Cerner Corporation (“Cerner”) held its Annual Shareholders’ Meeting on May 18, 2012. The shareholders considered and voted on the four proposals submitted for shareholder vote, each of which is described in detail in Cerner’s 2012 Proxy Statement. The following is a brief description of the matters that were voted on at the Annual Shareholders’ Meeting and the final results of such voting:
Proposal No. 1 - The election of two Class II Directors, Clifford W. Illig and William B. Neaves, Ph.D., each to serve for a three year term.
Final Results: Clifford W. Illig and William B. Neaves, Ph.D. have been elected as Class II Directors.
Proposal No. 2 - The ratification of the appointment of KPMG LLP as the independent registered public accounting firm of Cerner for 2012.
Final Results: The shareholders ratified the appointment of KPMG LLP as Cerner’s independent registered public accounting firm for 2012.

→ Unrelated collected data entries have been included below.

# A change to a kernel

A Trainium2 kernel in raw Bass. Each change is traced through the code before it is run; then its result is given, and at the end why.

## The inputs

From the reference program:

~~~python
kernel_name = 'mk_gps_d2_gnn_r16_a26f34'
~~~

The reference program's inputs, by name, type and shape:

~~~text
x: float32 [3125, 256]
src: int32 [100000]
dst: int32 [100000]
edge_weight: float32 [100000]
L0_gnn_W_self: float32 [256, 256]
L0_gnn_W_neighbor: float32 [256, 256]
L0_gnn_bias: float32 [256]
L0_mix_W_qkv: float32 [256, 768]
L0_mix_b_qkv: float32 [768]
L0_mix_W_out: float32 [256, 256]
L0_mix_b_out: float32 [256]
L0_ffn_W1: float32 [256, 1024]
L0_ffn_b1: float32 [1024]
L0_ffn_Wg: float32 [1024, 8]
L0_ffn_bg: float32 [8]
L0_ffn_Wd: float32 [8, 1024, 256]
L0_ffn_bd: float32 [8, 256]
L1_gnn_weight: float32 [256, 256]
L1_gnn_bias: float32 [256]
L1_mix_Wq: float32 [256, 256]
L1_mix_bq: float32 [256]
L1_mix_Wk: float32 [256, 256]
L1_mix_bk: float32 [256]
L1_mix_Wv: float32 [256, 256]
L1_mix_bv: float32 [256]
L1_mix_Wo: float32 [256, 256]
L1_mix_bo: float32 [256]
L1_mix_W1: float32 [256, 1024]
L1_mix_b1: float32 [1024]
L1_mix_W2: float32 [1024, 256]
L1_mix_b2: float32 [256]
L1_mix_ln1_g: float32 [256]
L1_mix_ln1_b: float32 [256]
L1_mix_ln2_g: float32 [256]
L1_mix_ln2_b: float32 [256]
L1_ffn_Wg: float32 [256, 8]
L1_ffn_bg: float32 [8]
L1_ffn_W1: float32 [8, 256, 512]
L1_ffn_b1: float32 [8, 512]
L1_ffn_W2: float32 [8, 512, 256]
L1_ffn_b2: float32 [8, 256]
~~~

There were no broker non-votes with respect to this proposal.
Proposal No. 3 – An advisory vote to approve the compensation of Cerner’s Named Executive Officers.

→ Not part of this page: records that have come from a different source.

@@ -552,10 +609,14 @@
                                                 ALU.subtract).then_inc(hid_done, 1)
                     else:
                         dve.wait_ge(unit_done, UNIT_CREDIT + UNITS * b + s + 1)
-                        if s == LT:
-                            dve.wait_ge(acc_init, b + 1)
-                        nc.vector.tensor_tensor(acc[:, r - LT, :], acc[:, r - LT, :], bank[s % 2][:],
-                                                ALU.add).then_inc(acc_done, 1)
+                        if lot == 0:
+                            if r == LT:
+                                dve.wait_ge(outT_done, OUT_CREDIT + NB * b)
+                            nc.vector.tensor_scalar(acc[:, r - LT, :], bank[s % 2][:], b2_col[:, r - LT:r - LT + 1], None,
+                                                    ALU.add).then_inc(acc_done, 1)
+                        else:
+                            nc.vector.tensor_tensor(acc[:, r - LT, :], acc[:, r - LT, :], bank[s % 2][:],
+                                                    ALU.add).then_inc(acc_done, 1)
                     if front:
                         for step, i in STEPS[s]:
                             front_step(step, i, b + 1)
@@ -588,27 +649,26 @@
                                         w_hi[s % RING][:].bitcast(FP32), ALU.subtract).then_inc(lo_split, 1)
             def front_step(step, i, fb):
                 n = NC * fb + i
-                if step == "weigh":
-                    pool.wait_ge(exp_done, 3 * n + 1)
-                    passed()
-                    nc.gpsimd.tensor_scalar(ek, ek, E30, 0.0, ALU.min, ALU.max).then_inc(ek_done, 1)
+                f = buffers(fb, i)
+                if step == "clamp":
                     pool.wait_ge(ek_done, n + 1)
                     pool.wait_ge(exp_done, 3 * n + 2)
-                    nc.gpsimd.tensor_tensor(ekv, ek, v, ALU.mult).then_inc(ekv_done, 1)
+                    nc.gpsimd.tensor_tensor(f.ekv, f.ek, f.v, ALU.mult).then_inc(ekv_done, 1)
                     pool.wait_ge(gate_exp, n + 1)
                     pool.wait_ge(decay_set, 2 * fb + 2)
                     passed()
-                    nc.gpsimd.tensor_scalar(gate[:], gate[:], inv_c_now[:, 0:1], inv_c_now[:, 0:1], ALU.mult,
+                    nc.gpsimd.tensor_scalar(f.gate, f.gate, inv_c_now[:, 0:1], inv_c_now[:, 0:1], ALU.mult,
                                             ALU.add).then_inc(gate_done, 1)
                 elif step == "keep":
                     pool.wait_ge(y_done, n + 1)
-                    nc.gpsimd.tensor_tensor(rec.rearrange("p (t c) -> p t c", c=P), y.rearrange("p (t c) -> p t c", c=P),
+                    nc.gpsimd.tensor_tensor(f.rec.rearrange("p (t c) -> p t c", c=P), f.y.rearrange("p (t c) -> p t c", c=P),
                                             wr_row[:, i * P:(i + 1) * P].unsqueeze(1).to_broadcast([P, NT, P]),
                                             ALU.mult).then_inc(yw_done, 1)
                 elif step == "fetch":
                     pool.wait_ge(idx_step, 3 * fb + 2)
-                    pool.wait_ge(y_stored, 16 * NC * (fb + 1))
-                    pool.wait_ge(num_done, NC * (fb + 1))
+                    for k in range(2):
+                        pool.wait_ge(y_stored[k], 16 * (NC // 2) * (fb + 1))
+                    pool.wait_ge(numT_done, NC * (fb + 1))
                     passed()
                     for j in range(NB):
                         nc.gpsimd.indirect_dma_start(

Final Results: The shareholders approved, on an advisory basis, the compensation of Cerner’s Named Executive Officers.
Proposal No. 4 – Consideration of a shareholder proposal urging the Board of Directors to take action to repeal Cerner’s classified Board of Directors structure.
Final Results: The shareholders have voted in favor of the shareholder proposal urging the Board of Directors to take action to repeal Cerner’s classified Board of Directors structure.
Pursuant to the requirements of the Securities Exchange Act of 1934, the registrant has duly caused this report to be signed on its behalf by the undersigned hereunto duly authorized.